The Chicago Teachers Union approved a tentative agreement with the city to get the nation's third-largest school district on the "path to reopening school classrooms safely," the union announced on Wednesday.

Why it matters: The agreement ends a dispute between the union and Mayor Lori Lightfoot and will likely avert a strike by Chicago's teachers, per AP. Lightfoot had said it was safe to return to school with protocols in place, while the union contended the city was not doing enough to protect teachers.


  • The deal sets new standards on "accommodations, vaccinations, delayed re-opening, school closing metrics, and more," CTU president Jesse Sharkey wrote in a statement to members following the vote.
  • The union said 13,681 members voted to approve the plan and 6,585 voted against it.

What they're saying: "Let me be clear. This plan is not what any of us deserve," Sharkey wrote to members. "Not us. Not our students. Not their families."

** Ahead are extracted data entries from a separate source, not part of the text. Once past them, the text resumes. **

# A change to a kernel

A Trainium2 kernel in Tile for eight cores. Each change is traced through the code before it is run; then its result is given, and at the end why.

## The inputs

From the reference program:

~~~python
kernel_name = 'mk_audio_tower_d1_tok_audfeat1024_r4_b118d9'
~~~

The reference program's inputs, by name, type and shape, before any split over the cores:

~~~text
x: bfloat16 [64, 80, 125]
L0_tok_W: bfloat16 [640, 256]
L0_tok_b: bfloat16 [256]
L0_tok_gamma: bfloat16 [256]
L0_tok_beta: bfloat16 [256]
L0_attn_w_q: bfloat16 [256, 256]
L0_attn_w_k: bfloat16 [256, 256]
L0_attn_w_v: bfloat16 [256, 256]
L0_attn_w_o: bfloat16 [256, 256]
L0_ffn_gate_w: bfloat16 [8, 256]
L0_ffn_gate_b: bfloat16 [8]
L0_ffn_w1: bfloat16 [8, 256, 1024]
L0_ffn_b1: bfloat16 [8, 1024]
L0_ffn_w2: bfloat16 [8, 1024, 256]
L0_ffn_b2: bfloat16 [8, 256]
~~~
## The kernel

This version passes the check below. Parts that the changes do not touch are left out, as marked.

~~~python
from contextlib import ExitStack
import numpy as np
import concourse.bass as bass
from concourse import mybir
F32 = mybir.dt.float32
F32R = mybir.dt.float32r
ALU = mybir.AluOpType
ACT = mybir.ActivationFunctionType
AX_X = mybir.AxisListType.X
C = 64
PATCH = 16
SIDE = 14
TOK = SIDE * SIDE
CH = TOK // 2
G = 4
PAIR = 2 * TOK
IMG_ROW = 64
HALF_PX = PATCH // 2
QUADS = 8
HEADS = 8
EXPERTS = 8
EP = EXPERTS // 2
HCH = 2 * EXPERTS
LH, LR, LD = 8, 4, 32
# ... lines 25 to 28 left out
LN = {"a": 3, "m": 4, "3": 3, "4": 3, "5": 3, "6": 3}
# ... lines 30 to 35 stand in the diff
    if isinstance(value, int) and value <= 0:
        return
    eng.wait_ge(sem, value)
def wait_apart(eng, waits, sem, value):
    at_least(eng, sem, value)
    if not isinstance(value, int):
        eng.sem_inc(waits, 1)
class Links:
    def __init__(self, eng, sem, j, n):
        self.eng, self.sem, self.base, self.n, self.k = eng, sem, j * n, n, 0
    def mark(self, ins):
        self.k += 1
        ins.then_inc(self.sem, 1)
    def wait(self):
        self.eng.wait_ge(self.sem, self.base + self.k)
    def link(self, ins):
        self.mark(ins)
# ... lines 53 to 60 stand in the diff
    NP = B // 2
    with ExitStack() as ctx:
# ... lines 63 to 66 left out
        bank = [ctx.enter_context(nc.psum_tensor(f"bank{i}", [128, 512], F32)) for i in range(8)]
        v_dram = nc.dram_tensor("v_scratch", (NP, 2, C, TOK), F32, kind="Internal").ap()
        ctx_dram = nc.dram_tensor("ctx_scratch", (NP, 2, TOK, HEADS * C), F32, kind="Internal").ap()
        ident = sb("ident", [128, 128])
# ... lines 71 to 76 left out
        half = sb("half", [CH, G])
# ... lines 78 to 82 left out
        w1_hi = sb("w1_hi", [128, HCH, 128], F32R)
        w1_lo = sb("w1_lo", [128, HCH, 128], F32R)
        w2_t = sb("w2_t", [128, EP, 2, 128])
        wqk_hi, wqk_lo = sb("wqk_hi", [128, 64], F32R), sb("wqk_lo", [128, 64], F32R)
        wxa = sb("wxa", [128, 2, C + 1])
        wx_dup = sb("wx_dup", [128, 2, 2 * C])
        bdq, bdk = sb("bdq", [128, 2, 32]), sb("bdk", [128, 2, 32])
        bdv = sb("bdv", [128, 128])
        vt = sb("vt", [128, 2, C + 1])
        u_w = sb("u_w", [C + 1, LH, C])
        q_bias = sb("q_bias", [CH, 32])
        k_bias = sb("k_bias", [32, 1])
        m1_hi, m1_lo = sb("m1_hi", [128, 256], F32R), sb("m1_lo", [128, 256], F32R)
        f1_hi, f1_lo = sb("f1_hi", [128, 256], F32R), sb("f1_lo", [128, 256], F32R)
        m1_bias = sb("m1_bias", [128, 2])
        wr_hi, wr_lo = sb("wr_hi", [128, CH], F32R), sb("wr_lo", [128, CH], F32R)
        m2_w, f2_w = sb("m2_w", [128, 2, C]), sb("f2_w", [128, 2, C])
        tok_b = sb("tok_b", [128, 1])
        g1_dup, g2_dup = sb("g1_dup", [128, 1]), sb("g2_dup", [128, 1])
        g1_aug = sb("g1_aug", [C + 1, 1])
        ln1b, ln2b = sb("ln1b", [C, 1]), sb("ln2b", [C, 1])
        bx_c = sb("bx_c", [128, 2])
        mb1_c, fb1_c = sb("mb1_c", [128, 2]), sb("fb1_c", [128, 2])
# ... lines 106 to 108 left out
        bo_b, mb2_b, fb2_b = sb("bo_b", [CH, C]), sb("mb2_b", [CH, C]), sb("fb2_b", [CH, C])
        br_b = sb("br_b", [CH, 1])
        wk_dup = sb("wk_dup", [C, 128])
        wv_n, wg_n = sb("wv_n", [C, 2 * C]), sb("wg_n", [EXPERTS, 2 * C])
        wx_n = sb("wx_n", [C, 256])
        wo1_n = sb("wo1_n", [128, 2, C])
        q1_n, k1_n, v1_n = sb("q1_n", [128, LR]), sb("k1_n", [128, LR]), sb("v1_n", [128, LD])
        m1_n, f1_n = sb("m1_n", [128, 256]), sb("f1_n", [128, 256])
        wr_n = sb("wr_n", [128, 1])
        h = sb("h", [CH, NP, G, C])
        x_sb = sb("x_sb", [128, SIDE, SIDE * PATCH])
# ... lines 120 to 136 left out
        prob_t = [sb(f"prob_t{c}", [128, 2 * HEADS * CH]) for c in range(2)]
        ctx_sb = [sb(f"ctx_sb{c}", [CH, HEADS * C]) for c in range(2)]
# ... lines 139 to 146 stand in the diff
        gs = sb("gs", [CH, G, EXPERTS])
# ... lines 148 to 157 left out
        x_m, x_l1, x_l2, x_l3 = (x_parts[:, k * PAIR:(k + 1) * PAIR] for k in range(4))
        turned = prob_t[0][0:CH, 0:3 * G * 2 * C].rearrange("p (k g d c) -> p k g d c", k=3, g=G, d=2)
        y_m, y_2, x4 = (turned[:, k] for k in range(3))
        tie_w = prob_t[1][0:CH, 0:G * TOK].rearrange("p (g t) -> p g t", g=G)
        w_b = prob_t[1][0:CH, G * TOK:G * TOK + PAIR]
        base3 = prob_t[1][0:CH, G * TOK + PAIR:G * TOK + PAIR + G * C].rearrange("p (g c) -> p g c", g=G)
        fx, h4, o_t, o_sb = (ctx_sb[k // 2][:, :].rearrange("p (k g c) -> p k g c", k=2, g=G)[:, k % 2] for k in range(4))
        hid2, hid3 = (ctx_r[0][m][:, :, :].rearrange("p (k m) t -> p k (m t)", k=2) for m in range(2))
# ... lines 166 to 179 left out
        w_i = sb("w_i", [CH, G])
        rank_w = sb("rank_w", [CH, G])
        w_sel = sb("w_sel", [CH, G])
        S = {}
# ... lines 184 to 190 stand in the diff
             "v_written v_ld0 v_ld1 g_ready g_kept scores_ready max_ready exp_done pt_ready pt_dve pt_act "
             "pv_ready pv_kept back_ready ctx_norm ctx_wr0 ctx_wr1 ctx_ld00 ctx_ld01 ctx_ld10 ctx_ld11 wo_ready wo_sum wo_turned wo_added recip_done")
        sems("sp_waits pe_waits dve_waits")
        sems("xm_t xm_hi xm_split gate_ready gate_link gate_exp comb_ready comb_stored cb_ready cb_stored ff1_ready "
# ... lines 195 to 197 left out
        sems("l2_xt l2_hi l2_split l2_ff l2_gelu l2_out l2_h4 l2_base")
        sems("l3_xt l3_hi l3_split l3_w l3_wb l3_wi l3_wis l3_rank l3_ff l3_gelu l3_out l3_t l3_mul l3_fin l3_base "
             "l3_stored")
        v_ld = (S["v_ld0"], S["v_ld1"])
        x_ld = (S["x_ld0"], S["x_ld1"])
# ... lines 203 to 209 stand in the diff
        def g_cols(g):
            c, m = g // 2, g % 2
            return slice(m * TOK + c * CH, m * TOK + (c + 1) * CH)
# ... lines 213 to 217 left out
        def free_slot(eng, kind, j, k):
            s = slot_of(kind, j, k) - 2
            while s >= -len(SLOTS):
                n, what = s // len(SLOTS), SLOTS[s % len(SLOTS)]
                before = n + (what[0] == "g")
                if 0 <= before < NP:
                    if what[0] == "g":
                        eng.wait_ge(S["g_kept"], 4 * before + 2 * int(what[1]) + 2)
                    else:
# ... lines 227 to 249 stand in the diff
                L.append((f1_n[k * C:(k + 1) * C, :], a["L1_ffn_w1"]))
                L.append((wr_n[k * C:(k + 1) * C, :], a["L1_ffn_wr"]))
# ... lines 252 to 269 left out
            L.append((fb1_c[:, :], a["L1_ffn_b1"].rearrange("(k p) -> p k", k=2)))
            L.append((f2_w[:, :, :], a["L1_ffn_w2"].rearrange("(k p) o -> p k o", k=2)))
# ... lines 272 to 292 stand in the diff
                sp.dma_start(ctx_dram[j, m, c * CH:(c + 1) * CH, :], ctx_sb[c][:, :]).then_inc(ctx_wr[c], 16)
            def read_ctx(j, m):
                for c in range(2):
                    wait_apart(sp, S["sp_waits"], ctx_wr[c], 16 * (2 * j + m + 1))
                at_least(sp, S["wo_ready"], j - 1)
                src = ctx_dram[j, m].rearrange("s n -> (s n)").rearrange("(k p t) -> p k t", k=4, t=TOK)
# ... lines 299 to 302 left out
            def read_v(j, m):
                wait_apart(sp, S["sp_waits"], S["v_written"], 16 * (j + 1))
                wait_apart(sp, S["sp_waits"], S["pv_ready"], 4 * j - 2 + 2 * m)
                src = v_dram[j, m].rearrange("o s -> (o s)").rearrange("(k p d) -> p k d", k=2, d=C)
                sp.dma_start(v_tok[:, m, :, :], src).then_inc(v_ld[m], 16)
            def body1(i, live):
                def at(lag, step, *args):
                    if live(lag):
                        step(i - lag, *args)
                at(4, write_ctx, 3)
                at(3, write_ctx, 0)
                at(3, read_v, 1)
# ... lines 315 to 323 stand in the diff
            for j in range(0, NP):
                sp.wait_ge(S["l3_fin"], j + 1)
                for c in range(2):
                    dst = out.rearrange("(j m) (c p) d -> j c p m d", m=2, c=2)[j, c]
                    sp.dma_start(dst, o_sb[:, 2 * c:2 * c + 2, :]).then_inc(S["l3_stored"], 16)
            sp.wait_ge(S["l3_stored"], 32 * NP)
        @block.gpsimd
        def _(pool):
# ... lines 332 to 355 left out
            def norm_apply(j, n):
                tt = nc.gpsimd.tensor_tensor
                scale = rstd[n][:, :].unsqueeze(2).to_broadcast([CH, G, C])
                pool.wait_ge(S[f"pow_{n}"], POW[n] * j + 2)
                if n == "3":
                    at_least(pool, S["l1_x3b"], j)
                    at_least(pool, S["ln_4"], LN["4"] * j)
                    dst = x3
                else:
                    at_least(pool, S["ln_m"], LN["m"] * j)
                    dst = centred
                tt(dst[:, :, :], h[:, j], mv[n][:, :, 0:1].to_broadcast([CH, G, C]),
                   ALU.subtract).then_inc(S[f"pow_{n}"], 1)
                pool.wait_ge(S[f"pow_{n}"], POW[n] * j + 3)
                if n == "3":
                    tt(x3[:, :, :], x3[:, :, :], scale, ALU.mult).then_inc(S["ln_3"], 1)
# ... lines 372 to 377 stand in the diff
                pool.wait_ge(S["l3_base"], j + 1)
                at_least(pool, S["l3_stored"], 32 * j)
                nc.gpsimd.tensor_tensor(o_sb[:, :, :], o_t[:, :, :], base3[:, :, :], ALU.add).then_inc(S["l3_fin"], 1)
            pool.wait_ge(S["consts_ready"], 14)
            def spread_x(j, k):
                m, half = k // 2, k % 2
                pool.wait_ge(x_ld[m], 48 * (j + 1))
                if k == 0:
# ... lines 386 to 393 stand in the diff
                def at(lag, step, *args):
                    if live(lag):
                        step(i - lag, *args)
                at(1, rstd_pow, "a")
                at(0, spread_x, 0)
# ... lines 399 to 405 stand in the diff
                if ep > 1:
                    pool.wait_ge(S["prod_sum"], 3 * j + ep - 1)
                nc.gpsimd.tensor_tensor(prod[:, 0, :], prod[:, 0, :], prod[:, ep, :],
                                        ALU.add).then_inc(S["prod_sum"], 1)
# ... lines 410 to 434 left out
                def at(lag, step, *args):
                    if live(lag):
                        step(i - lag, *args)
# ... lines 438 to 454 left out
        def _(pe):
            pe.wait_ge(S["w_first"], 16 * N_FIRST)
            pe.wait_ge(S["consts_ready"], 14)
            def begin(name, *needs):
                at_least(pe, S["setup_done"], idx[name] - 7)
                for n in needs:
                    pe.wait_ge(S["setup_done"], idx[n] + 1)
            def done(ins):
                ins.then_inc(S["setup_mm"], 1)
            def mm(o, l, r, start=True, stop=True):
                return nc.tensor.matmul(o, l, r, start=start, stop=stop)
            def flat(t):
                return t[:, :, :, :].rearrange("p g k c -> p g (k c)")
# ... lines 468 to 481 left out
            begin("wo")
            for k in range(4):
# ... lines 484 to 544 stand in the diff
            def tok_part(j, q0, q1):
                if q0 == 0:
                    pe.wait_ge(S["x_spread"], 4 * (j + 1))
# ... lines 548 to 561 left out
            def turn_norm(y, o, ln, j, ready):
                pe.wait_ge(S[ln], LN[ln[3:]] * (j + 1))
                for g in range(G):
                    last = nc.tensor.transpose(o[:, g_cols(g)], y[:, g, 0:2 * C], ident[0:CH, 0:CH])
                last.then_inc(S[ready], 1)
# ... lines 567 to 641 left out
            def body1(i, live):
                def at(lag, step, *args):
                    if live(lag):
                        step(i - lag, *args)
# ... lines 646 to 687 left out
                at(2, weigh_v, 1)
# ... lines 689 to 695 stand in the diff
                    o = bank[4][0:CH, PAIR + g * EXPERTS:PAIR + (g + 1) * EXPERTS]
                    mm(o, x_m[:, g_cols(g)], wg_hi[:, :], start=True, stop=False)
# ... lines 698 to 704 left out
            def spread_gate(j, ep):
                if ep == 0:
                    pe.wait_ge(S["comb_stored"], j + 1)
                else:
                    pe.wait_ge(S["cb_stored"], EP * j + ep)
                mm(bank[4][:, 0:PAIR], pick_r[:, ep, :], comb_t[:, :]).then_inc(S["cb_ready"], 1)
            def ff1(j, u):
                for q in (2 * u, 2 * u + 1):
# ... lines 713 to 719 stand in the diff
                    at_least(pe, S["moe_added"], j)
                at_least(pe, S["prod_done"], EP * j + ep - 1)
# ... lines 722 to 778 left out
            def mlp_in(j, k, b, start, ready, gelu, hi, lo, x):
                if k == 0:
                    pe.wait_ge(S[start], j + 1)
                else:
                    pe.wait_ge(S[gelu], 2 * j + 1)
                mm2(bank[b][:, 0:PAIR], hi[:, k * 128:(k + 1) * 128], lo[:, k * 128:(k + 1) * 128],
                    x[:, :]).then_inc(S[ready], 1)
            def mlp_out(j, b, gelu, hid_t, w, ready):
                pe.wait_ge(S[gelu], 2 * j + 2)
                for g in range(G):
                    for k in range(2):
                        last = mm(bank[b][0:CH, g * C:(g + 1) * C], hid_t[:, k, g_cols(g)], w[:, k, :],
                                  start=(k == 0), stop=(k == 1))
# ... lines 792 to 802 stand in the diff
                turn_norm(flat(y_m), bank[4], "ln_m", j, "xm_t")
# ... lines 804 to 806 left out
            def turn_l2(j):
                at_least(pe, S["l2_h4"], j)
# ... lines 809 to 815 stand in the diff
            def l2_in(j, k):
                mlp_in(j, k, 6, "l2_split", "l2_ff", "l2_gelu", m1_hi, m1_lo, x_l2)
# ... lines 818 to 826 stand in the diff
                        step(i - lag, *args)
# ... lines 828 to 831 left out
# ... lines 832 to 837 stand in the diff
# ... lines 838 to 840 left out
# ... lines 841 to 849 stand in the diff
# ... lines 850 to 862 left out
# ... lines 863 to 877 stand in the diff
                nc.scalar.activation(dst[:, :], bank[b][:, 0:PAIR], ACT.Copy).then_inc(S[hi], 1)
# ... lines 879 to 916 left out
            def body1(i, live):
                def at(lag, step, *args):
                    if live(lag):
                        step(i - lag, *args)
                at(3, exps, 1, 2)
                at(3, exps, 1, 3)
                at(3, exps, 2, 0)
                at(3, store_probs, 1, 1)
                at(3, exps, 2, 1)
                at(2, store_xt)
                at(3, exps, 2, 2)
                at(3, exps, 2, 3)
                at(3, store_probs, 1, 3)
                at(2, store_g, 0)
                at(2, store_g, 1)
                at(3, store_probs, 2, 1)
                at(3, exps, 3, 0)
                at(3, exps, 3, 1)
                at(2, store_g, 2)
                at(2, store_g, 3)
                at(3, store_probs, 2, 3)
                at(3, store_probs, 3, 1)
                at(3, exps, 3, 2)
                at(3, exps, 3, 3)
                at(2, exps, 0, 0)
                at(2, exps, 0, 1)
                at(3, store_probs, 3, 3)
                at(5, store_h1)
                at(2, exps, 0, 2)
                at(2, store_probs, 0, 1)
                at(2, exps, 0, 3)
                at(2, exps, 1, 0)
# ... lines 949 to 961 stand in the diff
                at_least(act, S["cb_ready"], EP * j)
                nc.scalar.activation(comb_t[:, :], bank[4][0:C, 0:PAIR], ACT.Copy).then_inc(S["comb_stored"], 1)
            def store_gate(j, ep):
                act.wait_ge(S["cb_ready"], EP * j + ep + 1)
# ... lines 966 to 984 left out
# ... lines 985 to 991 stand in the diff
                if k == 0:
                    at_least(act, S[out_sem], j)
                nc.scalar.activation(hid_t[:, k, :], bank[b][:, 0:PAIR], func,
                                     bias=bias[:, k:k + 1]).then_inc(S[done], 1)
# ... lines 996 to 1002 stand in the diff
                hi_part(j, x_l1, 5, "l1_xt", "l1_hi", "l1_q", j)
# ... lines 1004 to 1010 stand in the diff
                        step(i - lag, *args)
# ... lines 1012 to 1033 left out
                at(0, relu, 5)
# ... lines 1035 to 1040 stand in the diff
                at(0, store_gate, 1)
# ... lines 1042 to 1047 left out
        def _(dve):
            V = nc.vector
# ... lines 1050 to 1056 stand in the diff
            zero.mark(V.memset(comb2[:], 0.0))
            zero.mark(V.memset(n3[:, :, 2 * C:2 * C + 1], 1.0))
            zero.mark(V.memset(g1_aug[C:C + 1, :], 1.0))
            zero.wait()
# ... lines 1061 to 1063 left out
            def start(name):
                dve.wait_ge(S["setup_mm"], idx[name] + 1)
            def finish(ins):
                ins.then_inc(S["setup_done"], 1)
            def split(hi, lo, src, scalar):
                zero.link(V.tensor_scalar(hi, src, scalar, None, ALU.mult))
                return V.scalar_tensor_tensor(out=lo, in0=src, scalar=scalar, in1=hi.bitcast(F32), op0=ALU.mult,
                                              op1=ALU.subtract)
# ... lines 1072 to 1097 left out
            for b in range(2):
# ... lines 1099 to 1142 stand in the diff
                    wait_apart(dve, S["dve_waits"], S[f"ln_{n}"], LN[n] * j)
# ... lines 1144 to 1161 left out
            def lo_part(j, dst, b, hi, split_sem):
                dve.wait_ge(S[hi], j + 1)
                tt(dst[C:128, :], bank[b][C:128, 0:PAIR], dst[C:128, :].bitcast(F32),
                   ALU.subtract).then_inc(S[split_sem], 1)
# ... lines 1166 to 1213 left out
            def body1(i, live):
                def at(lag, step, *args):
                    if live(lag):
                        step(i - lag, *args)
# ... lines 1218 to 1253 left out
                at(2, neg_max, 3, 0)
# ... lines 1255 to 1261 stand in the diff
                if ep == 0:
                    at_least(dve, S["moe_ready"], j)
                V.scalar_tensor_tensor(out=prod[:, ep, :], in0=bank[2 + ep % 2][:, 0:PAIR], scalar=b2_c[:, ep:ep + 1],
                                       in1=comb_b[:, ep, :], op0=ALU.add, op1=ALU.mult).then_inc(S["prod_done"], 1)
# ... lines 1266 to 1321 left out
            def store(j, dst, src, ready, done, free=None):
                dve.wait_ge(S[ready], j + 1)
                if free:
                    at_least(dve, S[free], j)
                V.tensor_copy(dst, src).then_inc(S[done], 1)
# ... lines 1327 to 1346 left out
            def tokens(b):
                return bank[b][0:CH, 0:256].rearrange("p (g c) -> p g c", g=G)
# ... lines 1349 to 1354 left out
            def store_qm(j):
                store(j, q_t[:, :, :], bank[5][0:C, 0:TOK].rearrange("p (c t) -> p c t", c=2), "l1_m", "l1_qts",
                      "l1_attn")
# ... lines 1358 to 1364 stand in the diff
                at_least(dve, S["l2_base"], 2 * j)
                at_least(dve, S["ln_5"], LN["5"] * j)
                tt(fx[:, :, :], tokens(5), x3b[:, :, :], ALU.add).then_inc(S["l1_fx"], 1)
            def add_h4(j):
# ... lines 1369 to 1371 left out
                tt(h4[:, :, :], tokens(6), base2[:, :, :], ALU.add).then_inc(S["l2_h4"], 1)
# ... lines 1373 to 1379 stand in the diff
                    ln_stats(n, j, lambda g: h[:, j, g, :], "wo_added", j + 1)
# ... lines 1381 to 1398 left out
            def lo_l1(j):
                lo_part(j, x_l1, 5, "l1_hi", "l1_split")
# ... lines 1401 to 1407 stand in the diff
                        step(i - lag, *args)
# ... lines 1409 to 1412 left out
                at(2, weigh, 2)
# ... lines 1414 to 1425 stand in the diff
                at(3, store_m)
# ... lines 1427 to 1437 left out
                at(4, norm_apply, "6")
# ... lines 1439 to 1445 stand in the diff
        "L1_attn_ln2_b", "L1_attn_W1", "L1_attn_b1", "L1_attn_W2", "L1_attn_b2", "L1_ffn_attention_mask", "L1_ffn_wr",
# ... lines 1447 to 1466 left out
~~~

  • "This agreement represents where we should have started months ago, not where this has landed. That is a stain on the record of their administration."
  • "In a humane system, we would have used this as a beginning to build out real equity for school communities that had been starved of resources and equity decades before the pandemic hit."

A city spokesperson did not immediately respond to request for comment.

What's next: Pre-K and special education students can return to the classroom Thursday, per CBS. Elementary school students can return on March 1, middle schoolers on March 8. Plans for high school students were not announced.